Abstract

Introduction: The levels of serum monoclonal immunoglobulins (M-Igs) are used to monitor multiple myeloma (MM) patients. However, these assessments do not discriminate between normal polyclonal immunoglobulins (uninvolved) and M-Igs since they cannot determine the type of light chain associated with each immunoglobulin class (i.e. IgGκ, IgGλ, IgAκ, IgAλ, IgMκ, and IgMλ). The HevyLite® +(HLC) assays are able to accomplish this but the usefulness of these results for MM patients needs to be further established. We evaluated the levels of involved and uninvolved HLC levels, their ratios and differences and their relationship to outcomes among MM patients.

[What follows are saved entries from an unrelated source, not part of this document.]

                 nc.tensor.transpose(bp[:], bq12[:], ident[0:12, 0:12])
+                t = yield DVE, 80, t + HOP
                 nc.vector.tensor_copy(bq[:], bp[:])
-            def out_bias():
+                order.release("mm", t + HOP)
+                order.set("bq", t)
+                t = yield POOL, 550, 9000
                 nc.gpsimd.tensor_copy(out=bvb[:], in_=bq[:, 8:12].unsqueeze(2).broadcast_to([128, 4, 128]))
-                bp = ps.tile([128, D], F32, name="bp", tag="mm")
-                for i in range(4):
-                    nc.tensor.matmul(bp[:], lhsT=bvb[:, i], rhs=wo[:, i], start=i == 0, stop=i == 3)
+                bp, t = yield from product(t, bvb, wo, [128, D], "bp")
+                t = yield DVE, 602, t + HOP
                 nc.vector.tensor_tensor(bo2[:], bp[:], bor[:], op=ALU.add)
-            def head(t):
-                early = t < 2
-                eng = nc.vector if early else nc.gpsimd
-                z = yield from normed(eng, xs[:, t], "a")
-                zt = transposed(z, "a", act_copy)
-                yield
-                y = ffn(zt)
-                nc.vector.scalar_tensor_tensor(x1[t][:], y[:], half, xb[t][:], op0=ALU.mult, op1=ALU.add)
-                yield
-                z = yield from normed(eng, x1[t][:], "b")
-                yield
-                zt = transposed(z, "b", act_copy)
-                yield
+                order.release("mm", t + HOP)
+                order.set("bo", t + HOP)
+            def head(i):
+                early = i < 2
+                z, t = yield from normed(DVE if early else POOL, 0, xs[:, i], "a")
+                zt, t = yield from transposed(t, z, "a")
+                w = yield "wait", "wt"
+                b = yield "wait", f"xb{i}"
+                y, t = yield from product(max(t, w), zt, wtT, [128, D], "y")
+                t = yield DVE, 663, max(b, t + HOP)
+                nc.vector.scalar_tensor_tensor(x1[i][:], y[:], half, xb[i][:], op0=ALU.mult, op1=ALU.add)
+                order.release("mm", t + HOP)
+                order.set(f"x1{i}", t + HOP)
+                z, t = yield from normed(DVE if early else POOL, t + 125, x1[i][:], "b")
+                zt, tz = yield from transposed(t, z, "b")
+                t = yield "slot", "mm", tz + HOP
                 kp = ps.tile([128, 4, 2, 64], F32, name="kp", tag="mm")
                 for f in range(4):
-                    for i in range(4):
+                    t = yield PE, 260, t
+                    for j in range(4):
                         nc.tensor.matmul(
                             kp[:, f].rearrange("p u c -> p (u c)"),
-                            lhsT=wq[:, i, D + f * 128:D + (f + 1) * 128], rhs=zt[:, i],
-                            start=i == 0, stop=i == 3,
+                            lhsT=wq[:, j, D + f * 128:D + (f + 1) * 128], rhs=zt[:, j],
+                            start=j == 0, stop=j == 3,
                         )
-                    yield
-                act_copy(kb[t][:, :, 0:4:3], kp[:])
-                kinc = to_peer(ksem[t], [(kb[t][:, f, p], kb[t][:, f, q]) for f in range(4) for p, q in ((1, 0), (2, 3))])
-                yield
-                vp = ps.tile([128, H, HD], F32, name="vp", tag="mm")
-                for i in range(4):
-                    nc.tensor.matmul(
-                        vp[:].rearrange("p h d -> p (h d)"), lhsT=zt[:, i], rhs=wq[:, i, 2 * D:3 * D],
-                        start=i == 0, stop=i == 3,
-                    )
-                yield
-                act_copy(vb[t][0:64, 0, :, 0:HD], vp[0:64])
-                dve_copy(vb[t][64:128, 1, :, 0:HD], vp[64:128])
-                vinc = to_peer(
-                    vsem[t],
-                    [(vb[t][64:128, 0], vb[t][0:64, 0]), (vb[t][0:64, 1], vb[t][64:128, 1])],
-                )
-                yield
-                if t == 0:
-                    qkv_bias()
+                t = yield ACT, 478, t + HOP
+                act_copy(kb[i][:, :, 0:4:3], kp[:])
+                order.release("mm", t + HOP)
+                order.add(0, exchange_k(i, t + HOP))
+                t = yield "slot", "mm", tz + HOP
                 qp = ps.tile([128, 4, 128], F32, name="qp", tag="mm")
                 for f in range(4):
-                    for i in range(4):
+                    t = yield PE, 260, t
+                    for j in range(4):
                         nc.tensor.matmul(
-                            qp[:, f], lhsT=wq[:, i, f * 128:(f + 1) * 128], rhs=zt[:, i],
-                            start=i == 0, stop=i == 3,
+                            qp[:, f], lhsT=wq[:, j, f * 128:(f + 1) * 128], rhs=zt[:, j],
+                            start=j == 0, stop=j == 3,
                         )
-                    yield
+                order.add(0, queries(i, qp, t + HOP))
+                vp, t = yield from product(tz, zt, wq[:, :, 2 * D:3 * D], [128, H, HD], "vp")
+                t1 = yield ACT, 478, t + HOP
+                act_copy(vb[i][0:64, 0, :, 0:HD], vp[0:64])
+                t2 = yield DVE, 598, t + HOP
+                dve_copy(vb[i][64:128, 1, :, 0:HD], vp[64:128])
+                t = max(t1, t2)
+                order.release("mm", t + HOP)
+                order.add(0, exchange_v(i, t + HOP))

Materials and Methods: Serum samples (n=189) from MM patients were analyzed using the HLC assays. Manufacturer’s HLC normal reference ranges were used. HLC results were correlated with clinical status as determined at the time of sampling and divided into groups according to clinical status (complete response (CR), ≥ partial response (PR) , < partial response, and progressive disease (PD)). Normality was assessed using the D’Agostino-Pearson omnibus normality test. Statistical comparisons were made using t-student’s or Mann-Whitney tests as appropriate as well as Fisher’s test. Progression-free survival (PFS) was calculated using Kaplan--Meier analysis for specific regimens received during the time the samples were taken. All tests were double-tailed and p-values lower than 0.05 were considered to be statistically significant.

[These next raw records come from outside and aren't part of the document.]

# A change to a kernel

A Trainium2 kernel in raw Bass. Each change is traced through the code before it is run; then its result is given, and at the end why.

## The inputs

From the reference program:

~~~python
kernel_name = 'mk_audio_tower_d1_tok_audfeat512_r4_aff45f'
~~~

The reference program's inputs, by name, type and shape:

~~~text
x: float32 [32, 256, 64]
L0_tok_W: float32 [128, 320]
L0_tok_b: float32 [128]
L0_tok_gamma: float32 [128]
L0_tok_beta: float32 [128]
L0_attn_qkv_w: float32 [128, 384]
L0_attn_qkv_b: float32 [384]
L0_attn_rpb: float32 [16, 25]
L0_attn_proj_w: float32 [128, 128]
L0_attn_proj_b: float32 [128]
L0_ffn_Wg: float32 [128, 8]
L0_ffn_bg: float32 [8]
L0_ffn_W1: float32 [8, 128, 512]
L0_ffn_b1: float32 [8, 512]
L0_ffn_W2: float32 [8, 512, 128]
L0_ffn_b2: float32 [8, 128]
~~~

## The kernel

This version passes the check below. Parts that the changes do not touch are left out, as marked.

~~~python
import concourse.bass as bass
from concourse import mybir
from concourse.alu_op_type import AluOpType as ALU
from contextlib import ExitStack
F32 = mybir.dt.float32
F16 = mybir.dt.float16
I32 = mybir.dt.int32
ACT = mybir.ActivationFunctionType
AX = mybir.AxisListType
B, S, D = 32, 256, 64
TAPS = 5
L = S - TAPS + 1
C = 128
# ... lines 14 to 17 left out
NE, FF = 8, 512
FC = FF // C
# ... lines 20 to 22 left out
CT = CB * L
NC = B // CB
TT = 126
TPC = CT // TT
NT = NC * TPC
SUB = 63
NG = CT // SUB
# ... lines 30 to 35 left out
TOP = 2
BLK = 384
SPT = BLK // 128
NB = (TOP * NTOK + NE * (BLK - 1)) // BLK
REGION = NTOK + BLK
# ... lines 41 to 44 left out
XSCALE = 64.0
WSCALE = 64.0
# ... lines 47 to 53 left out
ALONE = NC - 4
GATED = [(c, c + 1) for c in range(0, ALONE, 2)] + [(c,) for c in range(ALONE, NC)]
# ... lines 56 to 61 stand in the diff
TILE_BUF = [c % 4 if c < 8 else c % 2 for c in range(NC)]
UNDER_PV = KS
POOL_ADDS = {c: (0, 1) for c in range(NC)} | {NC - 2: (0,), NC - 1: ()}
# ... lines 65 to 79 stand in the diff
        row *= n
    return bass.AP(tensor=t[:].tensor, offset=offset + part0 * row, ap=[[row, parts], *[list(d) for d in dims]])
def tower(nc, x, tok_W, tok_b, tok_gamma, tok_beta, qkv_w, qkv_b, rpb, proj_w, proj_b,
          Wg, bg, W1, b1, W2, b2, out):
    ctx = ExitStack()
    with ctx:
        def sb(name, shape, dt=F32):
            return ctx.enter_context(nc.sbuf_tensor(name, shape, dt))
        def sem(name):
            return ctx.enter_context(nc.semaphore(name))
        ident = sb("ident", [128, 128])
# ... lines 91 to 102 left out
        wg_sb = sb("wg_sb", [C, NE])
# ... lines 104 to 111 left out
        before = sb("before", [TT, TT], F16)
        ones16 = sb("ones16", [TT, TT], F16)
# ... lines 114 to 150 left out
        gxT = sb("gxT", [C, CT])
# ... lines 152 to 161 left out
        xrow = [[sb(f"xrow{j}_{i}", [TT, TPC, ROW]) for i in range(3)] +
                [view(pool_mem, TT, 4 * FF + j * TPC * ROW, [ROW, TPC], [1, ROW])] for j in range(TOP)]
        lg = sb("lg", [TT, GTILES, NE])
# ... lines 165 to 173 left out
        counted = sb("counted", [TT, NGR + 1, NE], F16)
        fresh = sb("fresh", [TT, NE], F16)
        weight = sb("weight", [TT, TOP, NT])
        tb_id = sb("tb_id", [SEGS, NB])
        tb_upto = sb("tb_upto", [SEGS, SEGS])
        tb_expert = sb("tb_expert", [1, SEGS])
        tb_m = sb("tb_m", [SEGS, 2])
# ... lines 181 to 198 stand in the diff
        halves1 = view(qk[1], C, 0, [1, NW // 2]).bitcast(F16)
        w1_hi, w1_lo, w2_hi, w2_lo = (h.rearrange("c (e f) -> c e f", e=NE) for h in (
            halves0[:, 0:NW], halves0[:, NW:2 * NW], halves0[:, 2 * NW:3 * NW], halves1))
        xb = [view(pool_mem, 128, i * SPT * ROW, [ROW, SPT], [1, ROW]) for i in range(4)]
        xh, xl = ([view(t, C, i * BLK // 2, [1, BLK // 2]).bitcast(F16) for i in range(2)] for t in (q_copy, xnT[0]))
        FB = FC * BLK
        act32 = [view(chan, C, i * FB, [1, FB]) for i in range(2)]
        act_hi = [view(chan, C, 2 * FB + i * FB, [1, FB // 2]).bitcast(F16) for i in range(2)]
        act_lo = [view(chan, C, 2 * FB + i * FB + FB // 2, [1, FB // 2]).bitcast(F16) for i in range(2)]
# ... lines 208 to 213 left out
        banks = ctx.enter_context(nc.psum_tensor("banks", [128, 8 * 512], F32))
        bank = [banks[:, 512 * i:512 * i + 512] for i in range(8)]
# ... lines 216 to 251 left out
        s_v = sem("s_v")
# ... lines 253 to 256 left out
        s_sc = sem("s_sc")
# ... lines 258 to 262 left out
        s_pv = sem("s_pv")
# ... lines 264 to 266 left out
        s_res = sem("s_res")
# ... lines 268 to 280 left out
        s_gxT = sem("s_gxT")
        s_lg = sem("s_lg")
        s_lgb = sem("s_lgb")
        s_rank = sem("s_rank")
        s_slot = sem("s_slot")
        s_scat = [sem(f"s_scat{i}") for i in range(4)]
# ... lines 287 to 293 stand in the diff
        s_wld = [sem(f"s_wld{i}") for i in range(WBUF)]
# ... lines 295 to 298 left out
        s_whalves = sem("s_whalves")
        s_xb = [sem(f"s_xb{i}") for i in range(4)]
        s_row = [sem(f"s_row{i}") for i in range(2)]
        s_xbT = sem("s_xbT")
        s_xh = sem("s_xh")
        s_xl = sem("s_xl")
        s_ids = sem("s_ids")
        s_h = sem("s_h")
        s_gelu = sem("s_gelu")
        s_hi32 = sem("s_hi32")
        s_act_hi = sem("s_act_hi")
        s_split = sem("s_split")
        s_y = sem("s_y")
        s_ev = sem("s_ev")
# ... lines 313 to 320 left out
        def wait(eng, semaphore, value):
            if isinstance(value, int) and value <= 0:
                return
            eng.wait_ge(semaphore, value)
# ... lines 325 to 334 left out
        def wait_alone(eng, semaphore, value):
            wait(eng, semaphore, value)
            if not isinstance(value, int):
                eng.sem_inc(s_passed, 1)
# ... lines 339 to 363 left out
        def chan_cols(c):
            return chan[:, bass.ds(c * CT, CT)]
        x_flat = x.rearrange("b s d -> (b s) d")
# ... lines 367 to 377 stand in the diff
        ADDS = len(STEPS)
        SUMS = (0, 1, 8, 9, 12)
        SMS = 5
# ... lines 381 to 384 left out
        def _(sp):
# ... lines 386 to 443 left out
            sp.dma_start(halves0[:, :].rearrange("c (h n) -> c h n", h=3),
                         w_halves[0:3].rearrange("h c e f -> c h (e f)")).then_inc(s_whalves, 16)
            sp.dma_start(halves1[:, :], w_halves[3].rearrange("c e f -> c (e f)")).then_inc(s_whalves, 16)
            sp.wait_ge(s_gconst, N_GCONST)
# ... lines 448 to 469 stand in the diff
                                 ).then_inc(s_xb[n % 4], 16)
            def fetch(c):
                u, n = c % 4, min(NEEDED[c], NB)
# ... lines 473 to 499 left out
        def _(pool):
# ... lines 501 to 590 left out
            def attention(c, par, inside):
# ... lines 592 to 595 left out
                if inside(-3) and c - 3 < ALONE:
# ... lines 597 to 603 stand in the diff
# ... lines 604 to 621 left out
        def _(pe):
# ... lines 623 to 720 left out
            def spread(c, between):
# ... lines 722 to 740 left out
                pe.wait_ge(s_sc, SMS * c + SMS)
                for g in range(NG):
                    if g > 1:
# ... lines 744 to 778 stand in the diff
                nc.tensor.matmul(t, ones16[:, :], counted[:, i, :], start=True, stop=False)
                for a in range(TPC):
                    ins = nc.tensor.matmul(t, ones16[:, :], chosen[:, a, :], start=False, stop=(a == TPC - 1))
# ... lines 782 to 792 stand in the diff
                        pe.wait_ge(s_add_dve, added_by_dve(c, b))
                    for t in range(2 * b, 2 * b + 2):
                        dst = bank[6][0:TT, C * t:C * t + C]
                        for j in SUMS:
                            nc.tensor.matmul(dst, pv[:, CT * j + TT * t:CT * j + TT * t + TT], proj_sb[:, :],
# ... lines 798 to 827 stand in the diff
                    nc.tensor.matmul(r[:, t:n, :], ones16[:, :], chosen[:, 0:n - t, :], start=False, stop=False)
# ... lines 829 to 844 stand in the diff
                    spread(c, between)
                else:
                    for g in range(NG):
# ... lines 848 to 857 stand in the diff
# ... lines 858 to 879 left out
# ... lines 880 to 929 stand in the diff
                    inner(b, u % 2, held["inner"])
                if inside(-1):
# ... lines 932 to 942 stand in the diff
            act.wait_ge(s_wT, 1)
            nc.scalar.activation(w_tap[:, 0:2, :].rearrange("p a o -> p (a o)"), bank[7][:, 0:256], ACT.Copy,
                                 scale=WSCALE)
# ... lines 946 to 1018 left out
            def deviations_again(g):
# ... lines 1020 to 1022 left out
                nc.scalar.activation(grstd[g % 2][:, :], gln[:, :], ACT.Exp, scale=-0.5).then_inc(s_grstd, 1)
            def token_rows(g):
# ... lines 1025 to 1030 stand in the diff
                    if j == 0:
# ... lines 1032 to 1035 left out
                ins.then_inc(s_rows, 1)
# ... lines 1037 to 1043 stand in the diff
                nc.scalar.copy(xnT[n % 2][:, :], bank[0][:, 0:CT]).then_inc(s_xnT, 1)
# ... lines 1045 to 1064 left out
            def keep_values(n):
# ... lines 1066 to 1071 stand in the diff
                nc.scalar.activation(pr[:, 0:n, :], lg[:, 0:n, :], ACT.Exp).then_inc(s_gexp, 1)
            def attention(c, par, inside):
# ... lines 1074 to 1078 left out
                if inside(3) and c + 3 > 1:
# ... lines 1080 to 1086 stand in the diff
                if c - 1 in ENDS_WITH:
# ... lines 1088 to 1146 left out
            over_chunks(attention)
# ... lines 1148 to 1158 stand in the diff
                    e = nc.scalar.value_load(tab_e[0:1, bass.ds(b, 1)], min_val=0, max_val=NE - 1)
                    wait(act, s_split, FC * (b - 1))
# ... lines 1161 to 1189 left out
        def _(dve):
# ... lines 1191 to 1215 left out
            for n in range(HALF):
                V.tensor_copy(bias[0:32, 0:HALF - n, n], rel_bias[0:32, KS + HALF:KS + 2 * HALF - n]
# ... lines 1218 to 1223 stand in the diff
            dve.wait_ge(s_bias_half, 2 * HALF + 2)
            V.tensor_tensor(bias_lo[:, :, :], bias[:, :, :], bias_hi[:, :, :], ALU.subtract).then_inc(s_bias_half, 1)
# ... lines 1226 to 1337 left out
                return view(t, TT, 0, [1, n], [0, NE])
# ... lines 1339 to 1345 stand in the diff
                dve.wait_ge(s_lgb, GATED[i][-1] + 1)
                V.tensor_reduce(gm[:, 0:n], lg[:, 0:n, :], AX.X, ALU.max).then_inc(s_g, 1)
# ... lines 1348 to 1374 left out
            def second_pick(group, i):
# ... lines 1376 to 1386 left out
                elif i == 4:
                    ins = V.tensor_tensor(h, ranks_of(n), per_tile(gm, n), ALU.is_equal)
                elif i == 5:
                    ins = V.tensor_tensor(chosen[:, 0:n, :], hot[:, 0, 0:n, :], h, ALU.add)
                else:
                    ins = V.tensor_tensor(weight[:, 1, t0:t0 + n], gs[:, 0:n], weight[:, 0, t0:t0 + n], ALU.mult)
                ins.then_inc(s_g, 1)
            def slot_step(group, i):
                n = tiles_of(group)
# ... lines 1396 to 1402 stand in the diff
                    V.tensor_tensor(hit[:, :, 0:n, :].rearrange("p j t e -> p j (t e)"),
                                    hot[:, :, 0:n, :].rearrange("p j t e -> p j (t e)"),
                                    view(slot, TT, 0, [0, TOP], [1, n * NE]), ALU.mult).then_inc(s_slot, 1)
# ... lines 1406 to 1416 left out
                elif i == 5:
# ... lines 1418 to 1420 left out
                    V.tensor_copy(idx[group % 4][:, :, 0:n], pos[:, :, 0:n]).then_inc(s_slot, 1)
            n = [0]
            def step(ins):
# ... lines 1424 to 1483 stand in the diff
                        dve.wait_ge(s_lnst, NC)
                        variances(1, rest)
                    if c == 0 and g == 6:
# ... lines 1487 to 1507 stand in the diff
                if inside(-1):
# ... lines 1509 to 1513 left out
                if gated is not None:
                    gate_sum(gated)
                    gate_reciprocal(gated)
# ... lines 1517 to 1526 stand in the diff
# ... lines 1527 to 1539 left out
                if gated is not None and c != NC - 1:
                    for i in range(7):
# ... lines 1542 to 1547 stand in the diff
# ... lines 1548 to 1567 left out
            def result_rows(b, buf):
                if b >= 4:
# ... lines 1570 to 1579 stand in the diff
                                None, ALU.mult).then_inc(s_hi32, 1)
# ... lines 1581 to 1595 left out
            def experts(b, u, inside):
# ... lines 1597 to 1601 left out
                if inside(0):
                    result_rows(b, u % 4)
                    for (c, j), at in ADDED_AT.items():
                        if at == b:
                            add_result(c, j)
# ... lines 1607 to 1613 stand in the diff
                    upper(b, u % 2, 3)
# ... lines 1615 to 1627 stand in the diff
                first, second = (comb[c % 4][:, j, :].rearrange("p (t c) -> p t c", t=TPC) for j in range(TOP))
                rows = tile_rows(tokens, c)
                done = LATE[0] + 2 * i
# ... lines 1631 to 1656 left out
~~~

Results: All MM serum samples analyzed had IgG (62%) or IgA (38%) isotypes. Results from the involved HLC/uninvolved HLC ratios and their differences demonstrated that samples from patients with PD had significantly both higher ratios and differences (P<0.0001) compared with patients with ≥ PR. Similar results were also observed for the involved HLC values (P<0.0001). The uninvolved HLC values were significantly lower (P<0.0001) for patients with PD compared with patients with ≥ PR. Similar results were obtained when we examined the percentage of patients who were in > PR compared with those with < PR so that patients in > PR were more likely to have normal uninvolved HLC levels than among patient with <PR (P<0.0001). In addition, we evaluated the proportion of patients in CR or PR based on their levels of uninvolved HLC being in the normal or below the normal range. The results showed that patients in CR were much more likely to have normal uninvolved HLC levels than among those with below normal uninvolved HLC levels (P < 0.0001). Similarly, patients in CR also were more likely to have normal uninvolved HLC levels than among those in PR (P=0.0040). Next, PFS was determined for patients with normal and below normal uninvolved HLC values. Patients with normal uninvolved HLC levels showed a much longer PFS (45 months) than among patients with less than normal uninvolved HLC levels (11 months; P=0.0019). Similarly, PFS was calculated for patients with normal and above normal involved HLC levels. Patients with normal involved HLC levels had a much longer PFS (33 months) than among patients with involved HLC levels that were above the normal range (11 months; P=0.0405).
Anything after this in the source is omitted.